Bischof Camillo Ballin aus ArabienLachen erwartet am Mittwoch, 6. März 2013, einen spannenden Gast: Bischof Camillo Ballin. Er ist Vorsitzender des Apostolischen Vikariats des nördlichen Arabiens, das die Länder Kuwait, Bahrain, Katar und Saudi-Arabien umfasst. 

Der Bischof betreut vor allem Christen, die in diesen Staaten als Gastarbeiter tätig sind. In der Kapelle der Schmerzhaften Muttergottes im Ried in Lachen wird er am Mittwoch, 6. März, während der Hl. Messe um 10.00 Uhr berichten, wie Christen auf der arabischen Halbinsel ihren Glauben ausüben.

Die Christen der arabischen Halbinsel kommen vorwiegend aus den Philippinen, Indien und arabischsprachigen Ländern.
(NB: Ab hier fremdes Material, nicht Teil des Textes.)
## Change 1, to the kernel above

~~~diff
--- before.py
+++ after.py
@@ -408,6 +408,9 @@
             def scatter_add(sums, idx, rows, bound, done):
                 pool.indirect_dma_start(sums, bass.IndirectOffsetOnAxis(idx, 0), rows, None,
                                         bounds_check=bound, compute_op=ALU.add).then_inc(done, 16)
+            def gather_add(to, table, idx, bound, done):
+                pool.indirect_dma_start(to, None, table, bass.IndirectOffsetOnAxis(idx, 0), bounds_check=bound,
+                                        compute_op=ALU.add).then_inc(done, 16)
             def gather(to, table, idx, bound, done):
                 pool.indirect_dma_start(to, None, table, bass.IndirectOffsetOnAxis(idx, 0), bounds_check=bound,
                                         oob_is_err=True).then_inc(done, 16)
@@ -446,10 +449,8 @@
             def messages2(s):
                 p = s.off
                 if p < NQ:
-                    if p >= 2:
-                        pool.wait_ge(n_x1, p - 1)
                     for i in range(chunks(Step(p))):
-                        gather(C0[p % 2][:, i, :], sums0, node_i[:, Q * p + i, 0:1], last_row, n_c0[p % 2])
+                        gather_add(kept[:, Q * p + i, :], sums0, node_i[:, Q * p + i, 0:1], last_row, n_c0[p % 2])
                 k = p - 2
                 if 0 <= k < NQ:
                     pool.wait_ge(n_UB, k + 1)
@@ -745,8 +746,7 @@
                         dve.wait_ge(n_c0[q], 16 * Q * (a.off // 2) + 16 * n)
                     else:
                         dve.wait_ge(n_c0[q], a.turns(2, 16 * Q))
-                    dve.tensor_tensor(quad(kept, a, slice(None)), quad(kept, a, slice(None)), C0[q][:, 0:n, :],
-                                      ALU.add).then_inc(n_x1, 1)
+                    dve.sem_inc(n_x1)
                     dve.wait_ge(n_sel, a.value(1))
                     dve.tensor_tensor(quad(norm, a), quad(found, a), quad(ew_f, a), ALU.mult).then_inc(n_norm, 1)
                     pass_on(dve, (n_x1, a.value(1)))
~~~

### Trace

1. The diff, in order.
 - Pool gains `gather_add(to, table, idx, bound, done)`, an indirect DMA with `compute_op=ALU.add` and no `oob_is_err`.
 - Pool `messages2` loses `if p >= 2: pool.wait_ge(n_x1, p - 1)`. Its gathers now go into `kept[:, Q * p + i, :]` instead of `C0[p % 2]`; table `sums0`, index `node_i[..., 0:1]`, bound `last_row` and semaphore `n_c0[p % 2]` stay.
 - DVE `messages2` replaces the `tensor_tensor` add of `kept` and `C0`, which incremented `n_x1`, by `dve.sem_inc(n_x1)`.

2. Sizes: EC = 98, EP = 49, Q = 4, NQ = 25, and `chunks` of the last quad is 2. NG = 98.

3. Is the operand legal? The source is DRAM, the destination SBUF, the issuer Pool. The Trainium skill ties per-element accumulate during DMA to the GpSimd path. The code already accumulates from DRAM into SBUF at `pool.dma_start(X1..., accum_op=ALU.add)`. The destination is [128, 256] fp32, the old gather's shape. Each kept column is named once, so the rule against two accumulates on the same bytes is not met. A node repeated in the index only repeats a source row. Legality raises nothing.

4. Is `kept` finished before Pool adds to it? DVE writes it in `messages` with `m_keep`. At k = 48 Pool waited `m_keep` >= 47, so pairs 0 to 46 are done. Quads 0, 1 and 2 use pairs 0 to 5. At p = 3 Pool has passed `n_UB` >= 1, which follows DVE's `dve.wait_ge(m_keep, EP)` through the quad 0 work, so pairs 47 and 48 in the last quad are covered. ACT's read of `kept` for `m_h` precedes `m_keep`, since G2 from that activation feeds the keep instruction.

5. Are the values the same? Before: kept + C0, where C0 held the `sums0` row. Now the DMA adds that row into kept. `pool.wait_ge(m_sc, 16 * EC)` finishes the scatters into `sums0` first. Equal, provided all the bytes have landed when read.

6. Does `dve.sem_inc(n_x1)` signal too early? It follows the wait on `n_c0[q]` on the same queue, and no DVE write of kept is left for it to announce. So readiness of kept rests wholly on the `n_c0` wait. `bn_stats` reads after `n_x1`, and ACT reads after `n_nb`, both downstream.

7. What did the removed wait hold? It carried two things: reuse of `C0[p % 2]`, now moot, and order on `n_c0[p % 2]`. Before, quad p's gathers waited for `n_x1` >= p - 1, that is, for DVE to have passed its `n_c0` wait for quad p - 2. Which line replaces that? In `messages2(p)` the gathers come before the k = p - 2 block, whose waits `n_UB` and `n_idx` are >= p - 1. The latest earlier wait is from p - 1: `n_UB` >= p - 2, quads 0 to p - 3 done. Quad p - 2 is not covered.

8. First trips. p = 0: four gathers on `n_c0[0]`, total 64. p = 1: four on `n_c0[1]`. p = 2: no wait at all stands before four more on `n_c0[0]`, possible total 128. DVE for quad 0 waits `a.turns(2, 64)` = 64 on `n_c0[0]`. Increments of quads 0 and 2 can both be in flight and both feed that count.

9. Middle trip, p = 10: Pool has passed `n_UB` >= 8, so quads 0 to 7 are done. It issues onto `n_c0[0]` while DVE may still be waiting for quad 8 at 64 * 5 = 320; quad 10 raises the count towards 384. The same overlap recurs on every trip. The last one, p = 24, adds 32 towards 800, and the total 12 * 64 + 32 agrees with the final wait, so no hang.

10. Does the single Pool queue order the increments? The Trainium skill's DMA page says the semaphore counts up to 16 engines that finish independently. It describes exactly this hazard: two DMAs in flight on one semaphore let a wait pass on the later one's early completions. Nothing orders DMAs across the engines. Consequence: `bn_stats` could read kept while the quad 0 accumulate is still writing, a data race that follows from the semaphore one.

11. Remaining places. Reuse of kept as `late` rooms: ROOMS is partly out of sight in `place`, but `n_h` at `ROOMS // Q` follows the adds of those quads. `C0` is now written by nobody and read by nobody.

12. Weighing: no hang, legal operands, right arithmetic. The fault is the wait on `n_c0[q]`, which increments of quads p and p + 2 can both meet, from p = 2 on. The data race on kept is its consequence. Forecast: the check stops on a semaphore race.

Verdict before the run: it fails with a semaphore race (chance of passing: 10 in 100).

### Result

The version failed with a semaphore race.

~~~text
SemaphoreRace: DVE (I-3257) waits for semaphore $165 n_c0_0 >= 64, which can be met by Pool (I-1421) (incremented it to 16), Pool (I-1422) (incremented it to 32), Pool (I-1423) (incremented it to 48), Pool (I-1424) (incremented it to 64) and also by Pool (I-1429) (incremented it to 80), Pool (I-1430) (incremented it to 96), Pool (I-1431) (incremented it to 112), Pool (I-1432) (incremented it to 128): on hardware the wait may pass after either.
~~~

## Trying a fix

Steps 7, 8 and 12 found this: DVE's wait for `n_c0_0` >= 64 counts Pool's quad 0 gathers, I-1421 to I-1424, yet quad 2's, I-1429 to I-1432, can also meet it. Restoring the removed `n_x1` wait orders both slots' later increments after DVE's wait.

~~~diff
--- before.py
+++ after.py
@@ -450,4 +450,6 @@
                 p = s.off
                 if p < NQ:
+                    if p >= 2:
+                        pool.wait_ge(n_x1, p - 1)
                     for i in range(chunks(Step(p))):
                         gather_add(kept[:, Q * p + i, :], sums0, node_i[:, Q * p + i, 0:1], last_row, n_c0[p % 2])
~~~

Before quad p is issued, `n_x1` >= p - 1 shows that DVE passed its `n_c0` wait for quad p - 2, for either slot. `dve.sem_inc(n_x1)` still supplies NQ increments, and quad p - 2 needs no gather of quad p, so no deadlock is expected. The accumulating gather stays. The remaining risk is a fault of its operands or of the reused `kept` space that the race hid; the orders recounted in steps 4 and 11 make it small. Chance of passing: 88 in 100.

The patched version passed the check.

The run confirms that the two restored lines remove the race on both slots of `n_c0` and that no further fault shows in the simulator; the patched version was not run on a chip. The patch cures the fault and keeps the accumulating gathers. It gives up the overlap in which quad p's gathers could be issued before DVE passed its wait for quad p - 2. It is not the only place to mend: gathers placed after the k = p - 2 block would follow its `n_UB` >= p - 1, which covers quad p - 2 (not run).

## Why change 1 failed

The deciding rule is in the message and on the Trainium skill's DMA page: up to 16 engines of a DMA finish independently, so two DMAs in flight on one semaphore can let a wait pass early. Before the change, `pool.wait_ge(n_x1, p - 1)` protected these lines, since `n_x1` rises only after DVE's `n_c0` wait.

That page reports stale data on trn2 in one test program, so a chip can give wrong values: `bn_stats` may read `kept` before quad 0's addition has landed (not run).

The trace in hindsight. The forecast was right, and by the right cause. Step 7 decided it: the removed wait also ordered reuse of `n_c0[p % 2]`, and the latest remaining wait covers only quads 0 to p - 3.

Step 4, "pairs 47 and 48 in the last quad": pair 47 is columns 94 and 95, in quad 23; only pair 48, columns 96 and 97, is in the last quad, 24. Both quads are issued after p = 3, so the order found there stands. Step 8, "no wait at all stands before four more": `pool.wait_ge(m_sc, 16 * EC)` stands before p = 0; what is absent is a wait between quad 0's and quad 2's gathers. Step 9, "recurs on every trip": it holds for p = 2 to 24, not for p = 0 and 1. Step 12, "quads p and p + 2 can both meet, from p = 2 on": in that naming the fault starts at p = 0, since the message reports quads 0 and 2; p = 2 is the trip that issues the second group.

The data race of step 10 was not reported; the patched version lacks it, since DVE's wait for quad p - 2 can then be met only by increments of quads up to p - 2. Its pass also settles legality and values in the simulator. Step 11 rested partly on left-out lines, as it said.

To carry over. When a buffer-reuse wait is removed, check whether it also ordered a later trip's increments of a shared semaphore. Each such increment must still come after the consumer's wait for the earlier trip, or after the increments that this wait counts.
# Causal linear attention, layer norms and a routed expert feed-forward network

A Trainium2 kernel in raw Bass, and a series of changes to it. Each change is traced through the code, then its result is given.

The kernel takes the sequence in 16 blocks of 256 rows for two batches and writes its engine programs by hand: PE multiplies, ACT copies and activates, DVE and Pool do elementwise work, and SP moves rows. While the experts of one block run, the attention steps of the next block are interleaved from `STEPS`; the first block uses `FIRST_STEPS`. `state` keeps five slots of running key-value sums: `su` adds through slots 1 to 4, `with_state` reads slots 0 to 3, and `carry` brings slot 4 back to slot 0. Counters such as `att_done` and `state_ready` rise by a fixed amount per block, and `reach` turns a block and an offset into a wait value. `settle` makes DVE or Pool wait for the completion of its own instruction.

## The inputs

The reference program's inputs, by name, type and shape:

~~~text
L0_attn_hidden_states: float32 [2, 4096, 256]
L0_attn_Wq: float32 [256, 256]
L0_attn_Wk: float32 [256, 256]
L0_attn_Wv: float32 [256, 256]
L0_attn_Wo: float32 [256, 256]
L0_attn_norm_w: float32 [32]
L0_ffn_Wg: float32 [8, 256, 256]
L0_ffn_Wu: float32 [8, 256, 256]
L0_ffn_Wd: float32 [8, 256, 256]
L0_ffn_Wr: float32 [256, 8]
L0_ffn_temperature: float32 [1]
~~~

Vie­le von ihnen sind einfache Arbeiter mit kleinem Einkommen, die nur am Rande von den Petrodollars profitieren. Wegen des wirtschaftlichen Booms der letzten Jahre hat die Zahl der Einwohner und auch der Christen in diesen Ländern stark zugenommen. In Katar und Kuwait und Bahrain leben rund 450 000 Katholiken und in Saudi-Arabien gegen 1.5 Millionen.

 Die Religionsfreiheit ist aber in den Ländern der arabischen Halbinsel eingeschränkt. Gottesdienste dürfen nur in den vom Staat bewilligten Stätten abgehalten werden, und Glaubensbezeugungen ausserhalb sind nicht erlaubt. In Kuwait gibt es vier, in Bahrain zwei Kirchen, in Katar existiert seit 2008 eine Kirche in Doha. In Manama, der Hauptstadt des Königreichs Bahrain, wird eine katholische Kathedrale entstehen. Nur in Saudi-Arabien gibt es überhaupt keine Kirchen.

Die Polizei ist jeweils vor den Kirchen präsent, um die Christen vor islamischen Fundamentalisten zu schützen. Die meisten Gotteshäuser wurden vor 50 Jahren erstellt und bieten den vielen Gläubigen zu wenig Platz. Konversionen von Muslimen zum Christentum gibt es nicht, da dies das Gesetz nicht erlaubt.